- Supplied records:

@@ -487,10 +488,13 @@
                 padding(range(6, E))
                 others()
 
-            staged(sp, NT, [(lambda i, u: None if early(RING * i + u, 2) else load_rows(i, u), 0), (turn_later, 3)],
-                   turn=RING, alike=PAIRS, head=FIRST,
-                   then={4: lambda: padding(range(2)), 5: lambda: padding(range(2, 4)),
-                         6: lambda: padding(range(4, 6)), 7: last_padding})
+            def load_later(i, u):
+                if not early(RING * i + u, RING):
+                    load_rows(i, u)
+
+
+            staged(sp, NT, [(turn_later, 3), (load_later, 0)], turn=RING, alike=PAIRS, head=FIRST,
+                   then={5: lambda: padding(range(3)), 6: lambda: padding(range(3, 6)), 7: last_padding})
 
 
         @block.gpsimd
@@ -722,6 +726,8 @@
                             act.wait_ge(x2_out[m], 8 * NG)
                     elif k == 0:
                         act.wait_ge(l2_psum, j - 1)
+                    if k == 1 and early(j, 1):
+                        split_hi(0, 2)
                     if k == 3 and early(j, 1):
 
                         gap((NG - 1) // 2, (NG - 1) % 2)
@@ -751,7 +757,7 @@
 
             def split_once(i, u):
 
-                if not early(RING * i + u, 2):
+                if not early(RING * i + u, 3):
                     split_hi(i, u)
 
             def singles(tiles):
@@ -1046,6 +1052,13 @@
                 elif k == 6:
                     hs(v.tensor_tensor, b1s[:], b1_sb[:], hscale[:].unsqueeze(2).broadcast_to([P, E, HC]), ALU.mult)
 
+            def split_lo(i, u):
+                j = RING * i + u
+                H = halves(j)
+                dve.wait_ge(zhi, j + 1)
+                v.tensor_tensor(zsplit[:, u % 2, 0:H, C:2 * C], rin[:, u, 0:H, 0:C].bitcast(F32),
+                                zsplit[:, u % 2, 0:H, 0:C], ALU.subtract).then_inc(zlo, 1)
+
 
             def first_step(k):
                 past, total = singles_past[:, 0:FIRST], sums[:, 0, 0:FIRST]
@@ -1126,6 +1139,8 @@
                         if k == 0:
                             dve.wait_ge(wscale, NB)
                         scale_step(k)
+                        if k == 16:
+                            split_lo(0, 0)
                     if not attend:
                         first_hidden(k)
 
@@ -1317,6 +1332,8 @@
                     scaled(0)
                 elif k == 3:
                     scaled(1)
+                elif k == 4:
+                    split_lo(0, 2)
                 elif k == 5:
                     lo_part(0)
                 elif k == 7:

- Goal of the exercise:
Tally every line above that has the word "range", and report the total with no other words.

- Output of the task:
4